[Source data]
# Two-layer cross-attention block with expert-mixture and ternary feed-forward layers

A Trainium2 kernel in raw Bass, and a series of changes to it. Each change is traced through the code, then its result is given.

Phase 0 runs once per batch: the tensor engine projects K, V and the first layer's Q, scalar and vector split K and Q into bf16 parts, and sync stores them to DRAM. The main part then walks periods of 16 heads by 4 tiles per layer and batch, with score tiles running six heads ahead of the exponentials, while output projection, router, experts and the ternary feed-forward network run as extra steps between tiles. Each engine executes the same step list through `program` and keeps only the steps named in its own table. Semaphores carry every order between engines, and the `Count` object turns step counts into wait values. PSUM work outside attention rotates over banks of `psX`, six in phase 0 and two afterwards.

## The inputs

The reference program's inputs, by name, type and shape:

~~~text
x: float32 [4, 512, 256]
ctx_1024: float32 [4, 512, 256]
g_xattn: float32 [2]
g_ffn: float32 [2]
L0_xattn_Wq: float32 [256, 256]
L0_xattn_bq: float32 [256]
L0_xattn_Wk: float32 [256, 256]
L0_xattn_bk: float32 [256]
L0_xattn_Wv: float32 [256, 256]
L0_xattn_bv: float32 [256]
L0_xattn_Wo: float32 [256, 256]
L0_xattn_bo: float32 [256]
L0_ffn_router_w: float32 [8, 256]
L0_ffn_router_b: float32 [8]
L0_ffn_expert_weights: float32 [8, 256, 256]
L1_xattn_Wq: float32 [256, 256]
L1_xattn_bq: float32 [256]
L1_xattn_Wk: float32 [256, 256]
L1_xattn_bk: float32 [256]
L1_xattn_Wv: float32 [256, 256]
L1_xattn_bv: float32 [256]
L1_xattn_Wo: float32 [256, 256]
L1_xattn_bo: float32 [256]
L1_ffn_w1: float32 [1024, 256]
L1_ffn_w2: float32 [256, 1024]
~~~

EXERCISE GOAL: Output the records above, each one exactly, with none left out.

ANSWER TO THIS EXERCISE:
# Two-layer cross-attention block with expert-mixture and ternary feed-forward layers

A Trainium2 kernel in raw Bass, and a series of changes to it. Each change is traced through the code, then its result is given.

Phase 0 runs once per batch: the tensor engine projects K, V and the first layer's Q, scalar and vector split K and Q into bf16 parts, and sync stores them to DRAM. The main part then walks periods of 16 heads by 4 tiles per layer and batch, with score tiles running six heads ahead of the exponentials, while output projection, router, experts and the ternary feed-forward network run as extra steps between tiles. Each engine executes the same step list through `program` and keeps only the steps named in its own table. Semaphores carry every order between engines, and the `Count` object turns step counts into wait values. PSUM work outside attention rotates over banks of `psX`, six in phase 0 and two afterwards.

## The inputs

The reference program's inputs, by name, type and shape:

~~~text
x: float32 [4, 512, 256]
ctx_1024: float32 [4, 512, 256]
g_xattn: float32 [2]
g_ffn: float32 [2]
L0_xattn_Wq: float32 [256, 256]
L0_xattn_bq: float32 [256]
L0_xattn_Wk: float32 [256, 256]
L0_xattn_bk: float32 [256]
L0_xattn_Wv: float32 [256, 256]
L0_xattn_bv: float32 [256]
L0_xattn_Wo: float32 [256, 256]
L0_xattn_bo: float32 [256]
L0_ffn_router_w: float32 [8, 256]
L0_ffn_router_b: float32 [8]
L0_ffn_expert_weights: float32 [8, 256, 256]
L1_xattn_Wq: float32 [256, 256]
L1_xattn_bq: float32 [256]
L1_xattn_Wk: float32 [256, 256]
L1_xattn_bk: float32 [256]
L1_xattn_Wv: float32 [256, 256]
L1_xattn_bv: float32 [256]
L1_xattn_Wo: float32 [256, 256]
L1_xattn_bo: float32 [256]
L1_ffn_w1: float32 [1024, 256]
L1_ffn_w2: float32 [256, 1024]
~~~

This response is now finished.